Paper Crane, by Lauren Bond, Class of 2019

 

On July 21 2023, the film "Oppenheimer" was released in theaters, opening the opportunity for a much-needed public discourse on the threat of nuclear arms and the rights of indigenous communities affected by weapons testing and uranium mining.

The last time there was any public discussion on the topic was in 2017, when The International Campaign to Abolish Nuclear Arms (ICAN) was awarded the Nobel Prize.

In 2019 US and Russia exited from cold war-era arms control treaties. China launched a nuclear weapon buildup. And the Russia-Ukraine war started in 2022.

In early 2023, the G-7 met in Hiroshima and issued a joint statement — the group’s first to focus exclusively on nuclear arms control. While condemning Russia and China for their nuclear threats, the G-7 members stated the United States, France and Britain failed to make a binding agreement to reduce their arsenals or to end the stationing of nuclear weapons in other countries.

Despite these events that have brought alive the real and present danger of nuclear weapons, public opinion on the issue has remained silent.

Will the emerging discourse on the film focus on the scientific quest led by Oppenheimer, the questions of science and morality, the glorification of war, or will it refocus its attention to the more important discussion on the ever-looming existential threat posed by nuclear weapons. ["Oppenheimer": what you need to know before watching].

The film stays away from showing the viewer the bombing of Hiroshima and Nagasaki, events that led to the killing of around 200,000 people. We do hear Oppenheimer say these famous words when he sees the mushroom cloud rise: “Now I am become death, the destroyer of worlds.” And despite the horror of the event, from that point in history, as a human race, we normalized the existence of nuclear weapons. In doing so, we implicated ourselves and the generations to come as "destroyers of the world."

The Oppenheimer narrative is incomplete without the stories of the survivors and victims of the Hiroshima and Nagasaki bombings in August 1945. It is these stories and those of the belongings left by them that stand as witness and a warning about the brutality of a nuclear attack.

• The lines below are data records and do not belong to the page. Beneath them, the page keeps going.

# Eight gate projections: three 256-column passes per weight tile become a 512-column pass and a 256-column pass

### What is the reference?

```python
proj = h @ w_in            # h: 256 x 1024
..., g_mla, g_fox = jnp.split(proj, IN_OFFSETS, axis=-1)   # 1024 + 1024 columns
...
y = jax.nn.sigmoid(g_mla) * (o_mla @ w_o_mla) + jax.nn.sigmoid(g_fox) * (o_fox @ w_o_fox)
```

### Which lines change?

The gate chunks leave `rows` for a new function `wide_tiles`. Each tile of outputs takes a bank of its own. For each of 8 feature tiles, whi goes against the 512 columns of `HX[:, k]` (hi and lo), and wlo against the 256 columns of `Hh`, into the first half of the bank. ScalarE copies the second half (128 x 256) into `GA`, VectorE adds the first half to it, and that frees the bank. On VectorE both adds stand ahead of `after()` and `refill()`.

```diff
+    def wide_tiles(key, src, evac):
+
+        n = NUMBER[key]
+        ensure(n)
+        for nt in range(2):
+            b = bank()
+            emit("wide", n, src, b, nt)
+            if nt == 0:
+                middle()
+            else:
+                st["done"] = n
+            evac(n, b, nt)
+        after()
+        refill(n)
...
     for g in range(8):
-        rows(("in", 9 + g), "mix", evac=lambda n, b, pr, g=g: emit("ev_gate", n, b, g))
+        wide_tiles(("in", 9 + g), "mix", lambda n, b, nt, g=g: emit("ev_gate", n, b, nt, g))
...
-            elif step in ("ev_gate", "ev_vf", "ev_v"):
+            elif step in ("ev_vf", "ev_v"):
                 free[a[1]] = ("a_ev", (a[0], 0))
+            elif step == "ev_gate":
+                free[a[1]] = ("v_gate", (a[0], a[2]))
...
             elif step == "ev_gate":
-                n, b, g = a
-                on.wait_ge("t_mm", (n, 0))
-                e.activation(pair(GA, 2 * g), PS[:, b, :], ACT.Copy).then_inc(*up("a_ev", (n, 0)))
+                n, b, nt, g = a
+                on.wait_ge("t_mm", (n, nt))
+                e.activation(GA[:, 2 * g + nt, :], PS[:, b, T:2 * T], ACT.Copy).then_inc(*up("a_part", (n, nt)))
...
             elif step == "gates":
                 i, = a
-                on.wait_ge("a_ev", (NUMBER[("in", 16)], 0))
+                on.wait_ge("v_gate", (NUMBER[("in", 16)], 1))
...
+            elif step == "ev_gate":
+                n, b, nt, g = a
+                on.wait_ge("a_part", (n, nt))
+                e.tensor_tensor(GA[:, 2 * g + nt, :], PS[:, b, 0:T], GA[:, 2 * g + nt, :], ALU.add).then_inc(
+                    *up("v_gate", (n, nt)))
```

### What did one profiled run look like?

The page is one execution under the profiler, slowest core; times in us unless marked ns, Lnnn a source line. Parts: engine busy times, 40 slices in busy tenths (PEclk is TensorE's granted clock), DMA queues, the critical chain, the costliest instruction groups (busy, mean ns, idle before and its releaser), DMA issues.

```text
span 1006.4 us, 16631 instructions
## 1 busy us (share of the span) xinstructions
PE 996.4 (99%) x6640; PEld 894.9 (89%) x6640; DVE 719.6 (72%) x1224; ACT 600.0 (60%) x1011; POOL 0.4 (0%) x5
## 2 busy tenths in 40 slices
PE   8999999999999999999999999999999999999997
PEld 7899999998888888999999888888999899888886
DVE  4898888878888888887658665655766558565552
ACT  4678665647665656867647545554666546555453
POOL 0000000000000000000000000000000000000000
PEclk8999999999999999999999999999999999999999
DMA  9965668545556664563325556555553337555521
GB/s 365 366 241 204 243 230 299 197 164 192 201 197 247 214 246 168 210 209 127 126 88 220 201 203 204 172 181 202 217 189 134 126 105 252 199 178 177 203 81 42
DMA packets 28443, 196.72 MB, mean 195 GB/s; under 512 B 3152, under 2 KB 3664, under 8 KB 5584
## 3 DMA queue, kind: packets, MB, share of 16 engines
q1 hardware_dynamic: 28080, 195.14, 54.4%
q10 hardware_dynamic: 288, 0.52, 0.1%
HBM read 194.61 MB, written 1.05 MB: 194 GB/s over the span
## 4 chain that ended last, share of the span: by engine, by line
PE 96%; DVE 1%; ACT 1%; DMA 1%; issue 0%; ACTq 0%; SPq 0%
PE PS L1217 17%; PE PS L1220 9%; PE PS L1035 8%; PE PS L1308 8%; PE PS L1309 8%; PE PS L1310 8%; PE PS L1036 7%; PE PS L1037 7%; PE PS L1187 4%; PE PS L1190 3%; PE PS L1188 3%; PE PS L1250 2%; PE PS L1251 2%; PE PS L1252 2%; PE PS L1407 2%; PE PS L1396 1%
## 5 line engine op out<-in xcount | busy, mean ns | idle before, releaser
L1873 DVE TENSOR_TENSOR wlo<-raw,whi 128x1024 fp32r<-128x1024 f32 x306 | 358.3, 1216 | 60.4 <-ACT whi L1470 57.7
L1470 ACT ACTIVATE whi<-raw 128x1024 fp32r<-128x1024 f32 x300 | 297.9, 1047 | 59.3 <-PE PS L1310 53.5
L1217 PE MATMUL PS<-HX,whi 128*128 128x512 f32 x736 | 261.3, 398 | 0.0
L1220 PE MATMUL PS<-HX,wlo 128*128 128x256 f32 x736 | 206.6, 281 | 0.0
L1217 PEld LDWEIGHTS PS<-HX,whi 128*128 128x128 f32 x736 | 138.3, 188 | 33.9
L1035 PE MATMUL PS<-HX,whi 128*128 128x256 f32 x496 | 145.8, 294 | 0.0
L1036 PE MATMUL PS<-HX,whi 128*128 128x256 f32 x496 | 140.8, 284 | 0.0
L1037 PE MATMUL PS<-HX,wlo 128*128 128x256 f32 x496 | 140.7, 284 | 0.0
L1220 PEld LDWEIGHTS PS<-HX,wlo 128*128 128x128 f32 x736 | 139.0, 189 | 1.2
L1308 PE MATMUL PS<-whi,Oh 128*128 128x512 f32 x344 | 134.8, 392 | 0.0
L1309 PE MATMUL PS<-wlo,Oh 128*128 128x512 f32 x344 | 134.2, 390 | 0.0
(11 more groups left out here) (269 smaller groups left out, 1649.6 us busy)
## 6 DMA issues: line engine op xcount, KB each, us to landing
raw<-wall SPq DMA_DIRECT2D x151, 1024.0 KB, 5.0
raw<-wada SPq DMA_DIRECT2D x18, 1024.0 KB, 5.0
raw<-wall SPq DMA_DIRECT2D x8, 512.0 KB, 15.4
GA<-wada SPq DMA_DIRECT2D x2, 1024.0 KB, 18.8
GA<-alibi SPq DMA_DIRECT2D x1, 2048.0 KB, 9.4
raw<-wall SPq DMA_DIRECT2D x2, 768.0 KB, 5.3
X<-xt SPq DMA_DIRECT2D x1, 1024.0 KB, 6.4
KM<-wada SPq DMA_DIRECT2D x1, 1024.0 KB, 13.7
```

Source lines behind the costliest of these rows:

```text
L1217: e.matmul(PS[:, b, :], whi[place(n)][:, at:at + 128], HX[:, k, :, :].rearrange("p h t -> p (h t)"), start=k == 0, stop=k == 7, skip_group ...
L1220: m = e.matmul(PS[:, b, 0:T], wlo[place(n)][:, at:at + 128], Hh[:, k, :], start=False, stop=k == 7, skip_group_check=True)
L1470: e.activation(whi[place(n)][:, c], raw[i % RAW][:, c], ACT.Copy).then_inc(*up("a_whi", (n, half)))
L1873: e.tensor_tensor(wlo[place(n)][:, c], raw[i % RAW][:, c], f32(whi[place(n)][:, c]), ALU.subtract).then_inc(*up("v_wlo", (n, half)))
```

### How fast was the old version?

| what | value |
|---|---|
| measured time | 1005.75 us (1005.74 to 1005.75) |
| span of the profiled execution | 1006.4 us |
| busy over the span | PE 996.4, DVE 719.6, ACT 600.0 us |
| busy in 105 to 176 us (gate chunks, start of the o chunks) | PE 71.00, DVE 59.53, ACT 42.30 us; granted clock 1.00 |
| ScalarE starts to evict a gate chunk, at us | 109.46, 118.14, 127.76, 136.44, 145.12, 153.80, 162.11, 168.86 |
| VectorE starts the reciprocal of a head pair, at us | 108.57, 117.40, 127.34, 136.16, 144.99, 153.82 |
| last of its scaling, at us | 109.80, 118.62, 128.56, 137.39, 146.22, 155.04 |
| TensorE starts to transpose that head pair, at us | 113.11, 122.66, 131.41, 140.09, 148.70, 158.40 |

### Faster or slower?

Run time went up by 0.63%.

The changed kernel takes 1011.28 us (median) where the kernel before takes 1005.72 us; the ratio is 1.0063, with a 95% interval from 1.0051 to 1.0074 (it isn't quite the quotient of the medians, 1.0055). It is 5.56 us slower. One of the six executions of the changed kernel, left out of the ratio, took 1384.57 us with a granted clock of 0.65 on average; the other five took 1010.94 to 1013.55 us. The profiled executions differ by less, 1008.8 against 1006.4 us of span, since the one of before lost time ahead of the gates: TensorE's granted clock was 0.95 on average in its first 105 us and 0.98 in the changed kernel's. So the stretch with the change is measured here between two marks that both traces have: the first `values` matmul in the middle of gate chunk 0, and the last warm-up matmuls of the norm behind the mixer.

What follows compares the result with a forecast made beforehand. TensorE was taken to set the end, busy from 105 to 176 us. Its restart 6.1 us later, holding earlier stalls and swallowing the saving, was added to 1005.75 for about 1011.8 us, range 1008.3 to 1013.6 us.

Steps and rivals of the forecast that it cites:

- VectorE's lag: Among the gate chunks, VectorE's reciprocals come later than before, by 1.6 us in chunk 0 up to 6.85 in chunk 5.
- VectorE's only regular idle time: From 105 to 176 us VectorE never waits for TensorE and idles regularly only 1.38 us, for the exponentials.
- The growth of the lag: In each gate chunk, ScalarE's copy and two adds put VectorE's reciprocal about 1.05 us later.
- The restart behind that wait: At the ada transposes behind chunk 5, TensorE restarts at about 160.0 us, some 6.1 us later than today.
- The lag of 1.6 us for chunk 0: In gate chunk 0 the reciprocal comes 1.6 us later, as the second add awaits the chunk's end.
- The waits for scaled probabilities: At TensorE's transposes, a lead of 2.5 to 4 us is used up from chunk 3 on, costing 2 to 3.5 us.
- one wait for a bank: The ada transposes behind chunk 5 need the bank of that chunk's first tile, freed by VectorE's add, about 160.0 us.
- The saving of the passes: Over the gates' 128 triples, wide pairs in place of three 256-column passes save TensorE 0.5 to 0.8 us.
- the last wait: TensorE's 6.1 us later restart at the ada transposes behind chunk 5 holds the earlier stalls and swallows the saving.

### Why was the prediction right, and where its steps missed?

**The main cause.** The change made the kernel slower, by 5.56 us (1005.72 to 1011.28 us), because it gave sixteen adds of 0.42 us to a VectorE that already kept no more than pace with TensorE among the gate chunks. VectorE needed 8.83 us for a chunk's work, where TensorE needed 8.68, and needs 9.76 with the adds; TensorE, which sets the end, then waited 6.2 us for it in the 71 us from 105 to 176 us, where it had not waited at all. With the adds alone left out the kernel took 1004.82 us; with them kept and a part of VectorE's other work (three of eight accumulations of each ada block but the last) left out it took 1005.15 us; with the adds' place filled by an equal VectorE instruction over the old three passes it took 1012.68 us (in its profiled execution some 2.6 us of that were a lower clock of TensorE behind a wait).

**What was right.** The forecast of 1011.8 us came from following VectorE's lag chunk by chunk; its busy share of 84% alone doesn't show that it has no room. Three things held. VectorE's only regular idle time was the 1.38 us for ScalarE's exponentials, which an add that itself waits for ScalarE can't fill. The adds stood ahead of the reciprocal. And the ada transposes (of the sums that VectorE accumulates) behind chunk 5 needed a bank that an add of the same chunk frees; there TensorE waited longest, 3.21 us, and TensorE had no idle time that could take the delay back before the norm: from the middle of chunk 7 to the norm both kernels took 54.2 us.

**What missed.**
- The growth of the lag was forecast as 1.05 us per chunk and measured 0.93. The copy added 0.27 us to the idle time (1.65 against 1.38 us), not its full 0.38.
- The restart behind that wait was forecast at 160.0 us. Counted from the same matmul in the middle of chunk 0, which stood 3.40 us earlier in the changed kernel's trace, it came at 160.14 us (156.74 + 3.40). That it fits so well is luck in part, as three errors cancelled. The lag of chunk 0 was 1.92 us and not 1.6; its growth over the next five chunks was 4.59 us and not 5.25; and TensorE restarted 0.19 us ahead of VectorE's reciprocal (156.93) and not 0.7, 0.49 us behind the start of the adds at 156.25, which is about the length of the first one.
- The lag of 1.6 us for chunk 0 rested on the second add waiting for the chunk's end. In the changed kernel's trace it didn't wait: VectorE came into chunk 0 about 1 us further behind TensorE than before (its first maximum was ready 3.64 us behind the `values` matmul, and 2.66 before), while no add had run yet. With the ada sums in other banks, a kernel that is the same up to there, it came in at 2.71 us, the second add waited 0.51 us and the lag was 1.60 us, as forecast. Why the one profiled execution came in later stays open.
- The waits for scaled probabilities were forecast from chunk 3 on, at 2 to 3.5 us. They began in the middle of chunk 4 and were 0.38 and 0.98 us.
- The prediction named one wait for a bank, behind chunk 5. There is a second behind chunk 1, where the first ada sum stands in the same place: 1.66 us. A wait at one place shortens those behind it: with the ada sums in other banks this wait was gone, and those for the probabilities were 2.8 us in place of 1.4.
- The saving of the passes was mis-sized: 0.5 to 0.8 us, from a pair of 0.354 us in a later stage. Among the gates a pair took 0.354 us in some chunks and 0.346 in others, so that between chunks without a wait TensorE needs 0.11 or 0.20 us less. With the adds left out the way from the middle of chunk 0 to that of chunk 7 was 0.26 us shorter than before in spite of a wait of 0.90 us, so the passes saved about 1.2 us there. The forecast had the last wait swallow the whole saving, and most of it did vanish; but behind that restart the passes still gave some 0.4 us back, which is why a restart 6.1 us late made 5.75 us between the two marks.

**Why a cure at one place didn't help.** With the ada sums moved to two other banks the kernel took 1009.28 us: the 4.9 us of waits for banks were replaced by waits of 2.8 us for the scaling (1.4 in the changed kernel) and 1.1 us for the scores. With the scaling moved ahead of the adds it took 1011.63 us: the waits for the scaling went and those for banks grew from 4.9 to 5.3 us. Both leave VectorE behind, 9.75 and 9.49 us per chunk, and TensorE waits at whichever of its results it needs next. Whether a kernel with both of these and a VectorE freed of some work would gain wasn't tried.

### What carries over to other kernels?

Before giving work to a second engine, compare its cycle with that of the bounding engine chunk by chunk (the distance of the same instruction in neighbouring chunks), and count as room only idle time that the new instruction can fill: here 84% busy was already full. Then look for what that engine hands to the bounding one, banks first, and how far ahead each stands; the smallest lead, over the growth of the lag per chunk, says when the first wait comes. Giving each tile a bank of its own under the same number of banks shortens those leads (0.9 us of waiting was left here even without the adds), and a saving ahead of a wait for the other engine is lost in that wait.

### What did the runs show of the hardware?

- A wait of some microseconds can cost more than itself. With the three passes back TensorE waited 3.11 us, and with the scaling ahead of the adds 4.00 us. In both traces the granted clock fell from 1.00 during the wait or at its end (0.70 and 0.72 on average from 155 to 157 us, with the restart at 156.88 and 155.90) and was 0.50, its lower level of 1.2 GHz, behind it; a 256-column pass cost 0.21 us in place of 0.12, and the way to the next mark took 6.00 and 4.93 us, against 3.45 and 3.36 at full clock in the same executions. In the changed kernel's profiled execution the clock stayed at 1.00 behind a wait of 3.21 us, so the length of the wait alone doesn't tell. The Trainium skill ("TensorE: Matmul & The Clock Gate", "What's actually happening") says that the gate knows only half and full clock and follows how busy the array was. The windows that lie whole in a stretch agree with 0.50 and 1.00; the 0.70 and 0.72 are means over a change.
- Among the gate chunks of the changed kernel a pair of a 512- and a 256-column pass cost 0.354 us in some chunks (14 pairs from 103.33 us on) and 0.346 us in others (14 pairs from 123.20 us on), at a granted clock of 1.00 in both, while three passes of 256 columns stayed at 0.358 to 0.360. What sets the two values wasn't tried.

They restory and complete the Oppenheimer narrative.

The exhibit

The "Restorying Hiroshima and Nagasaki exhibit was launched in August 2020, on the 75th anniversary of the attacks as a way to share the victim belongings with the viewer.

Restorying is seeing ourselves as intrinsically connected through our shared human experiences across time, borders, and boundaries; the pain and suffering of violence and the longing for peace and security. Restorying is about raising questions and collectively writing a new story grounded in our common humanity. 

In the context of the "Oppenheimer" film, we invite you to view the exhibition and reflect on these questions: What do you see? What feelings do the images evoke for you? What connections, if any, can you make with the people, place, and objects from your contexts (family, community, or country)? What questions come up for you?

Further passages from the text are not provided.